* Task statement *
Reproduce the data below word for word.

Dataset records:

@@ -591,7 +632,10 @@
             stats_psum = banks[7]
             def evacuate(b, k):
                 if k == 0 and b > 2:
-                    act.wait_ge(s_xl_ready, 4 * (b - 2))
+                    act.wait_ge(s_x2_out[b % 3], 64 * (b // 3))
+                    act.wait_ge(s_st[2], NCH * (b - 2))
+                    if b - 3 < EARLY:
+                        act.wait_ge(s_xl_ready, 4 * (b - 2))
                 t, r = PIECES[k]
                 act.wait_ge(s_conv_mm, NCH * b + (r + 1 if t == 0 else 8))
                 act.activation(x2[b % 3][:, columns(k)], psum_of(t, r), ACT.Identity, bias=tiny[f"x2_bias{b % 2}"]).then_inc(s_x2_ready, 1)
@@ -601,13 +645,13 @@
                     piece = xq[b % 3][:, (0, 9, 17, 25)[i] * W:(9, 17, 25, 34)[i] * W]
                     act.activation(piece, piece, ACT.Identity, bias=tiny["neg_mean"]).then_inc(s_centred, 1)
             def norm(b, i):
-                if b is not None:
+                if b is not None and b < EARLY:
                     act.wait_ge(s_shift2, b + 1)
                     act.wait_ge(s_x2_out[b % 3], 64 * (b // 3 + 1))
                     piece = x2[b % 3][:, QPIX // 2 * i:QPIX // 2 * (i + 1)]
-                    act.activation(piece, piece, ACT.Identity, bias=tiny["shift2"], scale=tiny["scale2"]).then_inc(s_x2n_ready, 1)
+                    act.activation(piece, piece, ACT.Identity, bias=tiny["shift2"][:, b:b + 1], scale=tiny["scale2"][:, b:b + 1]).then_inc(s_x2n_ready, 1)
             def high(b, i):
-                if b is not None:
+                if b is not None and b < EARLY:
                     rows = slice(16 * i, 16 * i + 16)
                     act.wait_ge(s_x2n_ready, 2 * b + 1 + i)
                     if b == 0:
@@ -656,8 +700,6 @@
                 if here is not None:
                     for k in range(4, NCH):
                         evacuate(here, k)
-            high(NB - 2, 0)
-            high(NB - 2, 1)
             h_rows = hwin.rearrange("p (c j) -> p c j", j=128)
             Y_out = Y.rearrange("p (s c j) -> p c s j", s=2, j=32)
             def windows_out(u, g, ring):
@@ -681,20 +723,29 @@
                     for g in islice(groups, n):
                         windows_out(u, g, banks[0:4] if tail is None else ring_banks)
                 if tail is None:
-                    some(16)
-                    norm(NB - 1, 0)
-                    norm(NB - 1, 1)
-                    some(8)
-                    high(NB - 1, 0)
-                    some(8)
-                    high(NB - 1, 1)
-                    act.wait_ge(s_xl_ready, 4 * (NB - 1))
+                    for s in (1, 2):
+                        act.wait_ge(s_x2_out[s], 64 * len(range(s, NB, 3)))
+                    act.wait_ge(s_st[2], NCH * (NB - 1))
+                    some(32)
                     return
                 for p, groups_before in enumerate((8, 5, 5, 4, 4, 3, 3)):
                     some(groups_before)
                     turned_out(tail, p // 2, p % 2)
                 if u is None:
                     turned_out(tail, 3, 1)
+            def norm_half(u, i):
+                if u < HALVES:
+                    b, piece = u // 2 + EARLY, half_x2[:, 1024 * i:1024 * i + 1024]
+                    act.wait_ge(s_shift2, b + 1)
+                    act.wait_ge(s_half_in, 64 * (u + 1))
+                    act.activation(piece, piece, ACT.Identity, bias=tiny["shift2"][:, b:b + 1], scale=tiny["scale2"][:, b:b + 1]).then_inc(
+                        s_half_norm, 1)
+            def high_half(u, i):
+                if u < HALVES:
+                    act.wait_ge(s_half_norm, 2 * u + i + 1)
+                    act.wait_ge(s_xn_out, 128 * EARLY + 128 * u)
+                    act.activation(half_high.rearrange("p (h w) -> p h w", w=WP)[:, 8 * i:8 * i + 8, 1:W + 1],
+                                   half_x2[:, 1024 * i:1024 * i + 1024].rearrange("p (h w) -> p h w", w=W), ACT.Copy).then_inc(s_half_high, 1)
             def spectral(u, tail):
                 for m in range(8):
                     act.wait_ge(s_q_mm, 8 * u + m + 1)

* Response *
@@ -591,7 +632,10 @@
             stats_psum = banks[7]
             def evacuate(b, k):
                 if k == 0 and b > 2:
-                    act.wait_ge(s_xl_ready, 4 * (b - 2))
+                    act.wait_ge(s_x2_out[b % 3], 64 * (b // 3))
+                    act.wait_ge(s_st[2], NCH * (b - 2))
+                    if b - 3 < EARLY:
+                        act.wait_ge(s_xl_ready, 4 * (b - 2))
                 t, r = PIECES[k]
                 act.wait_ge(s_conv_mm, NCH * b + (r + 1 if t == 0 else 8))
                 act.activation(x2[b % 3][:, columns(k)], psum_of(t, r), ACT.Identity, bias=tiny[f"x2_bias{b % 2}"]).then_inc(s_x2_ready, 1)
@@ -601,13 +645,13 @@
                     piece = xq[b % 3][:, (0, 9, 17, 25)[i] * W:(9, 17, 25, 34)[i] * W]
                     act.activation(piece, piece, ACT.Identity, bias=tiny["neg_mean"]).then_inc(s_centred, 1)
             def norm(b, i):
-                if b is not None:
+                if b is not None and b < EARLY:
                     act.wait_ge(s_shift2, b + 1)
                     act.wait_ge(s_x2_out[b % 3], 64 * (b // 3 + 1))
                     piece = x2[b % 3][:, QPIX // 2 * i:QPIX // 2 * (i + 1)]
-                    act.activation(piece, piece, ACT.Identity, bias=tiny["shift2"], scale=tiny["scale2"]).then_inc(s_x2n_ready, 1)
+                    act.activation(piece, piece, ACT.Identity, bias=tiny["shift2"][:, b:b + 1], scale=tiny["scale2"][:, b:b + 1]).then_inc(s_x2n_ready, 1)
             def high(b, i):
-                if b is not None:
+                if b is not None and b < EARLY:
                     rows = slice(16 * i, 16 * i + 16)
                     act.wait_ge(s_x2n_ready, 2 * b + 1 + i)
                     if b == 0:
@@ -656,8 +700,6 @@
                 if here is not None:
                     for k in range(4, NCH):
                         evacuate(here, k)
-            high(NB - 2, 0)
-            high(NB - 2, 1)
             h_rows = hwin.rearrange("p (c j) -> p c j", j=128)
             Y_out = Y.rearrange("p (s c j) -> p c s j", s=2, j=32)
             def windows_out(u, g, ring):
@@ -681,20 +723,29 @@
                     for g in islice(groups, n):
                         windows_out(u, g, banks[0:4] if tail is None else ring_banks)
                 if tail is None:
-                    some(16)
-                    norm(NB - 1, 0)
-                    norm(NB - 1, 1)
-                    some(8)
-                    high(NB - 1, 0)
-                    some(8)
-                    high(NB - 1, 1)
-                    act.wait_ge(s_xl_ready, 4 * (NB - 1))
+                    for s in (1, 2):
+                        act.wait_ge(s_x2_out[s], 64 * len(range(s, NB, 3)))
+                    act.wait_ge(s_st[2], NCH * (NB - 1))
+                    some(32)
                     return
                 for p, groups_before in enumerate((8, 5, 5, 4, 4, 3, 3)):
                     some(groups_before)
                     turned_out(tail, p // 2, p % 2)
                 if u is None:
                     turned_out(tail, 3, 1)
+            def norm_half(u, i):
+                if u < HALVES:
+                    b, piece = u // 2 + EARLY, half_x2[:, 1024 * i:1024 * i + 1024]
+                    act.wait_ge(s_shift2, b + 1)
+                    act.wait_ge(s_half_in, 64 * (u + 1))
+                    act.activation(piece, piece, ACT.Identity, bias=tiny["shift2"][:, b:b + 1], scale=tiny["scale2"][:, b:b + 1]).then_inc(
+                        s_half_norm, 1)
+            def high_half(u, i):
+                if u < HALVES:
+                    act.wait_ge(s_half_norm, 2 * u + i + 1)
+                    act.wait_ge(s_xn_out, 128 * EARLY + 128 * u)
+                    act.activation(half_high.rearrange("p (h w) -> p h w", w=WP)[:, 8 * i:8 * i + 8, 1:W + 1],
+                                   half_x2[:, 1024 * i:1024 * i + 1024].rearrange("p (h w) -> p h w", w=W), ACT.Copy).then_inc(s_half_high, 1)
             def spectral(u, tail):
                 for m in range(8):
                     act.wait_ge(s_q_mm, 8 * u + m + 1)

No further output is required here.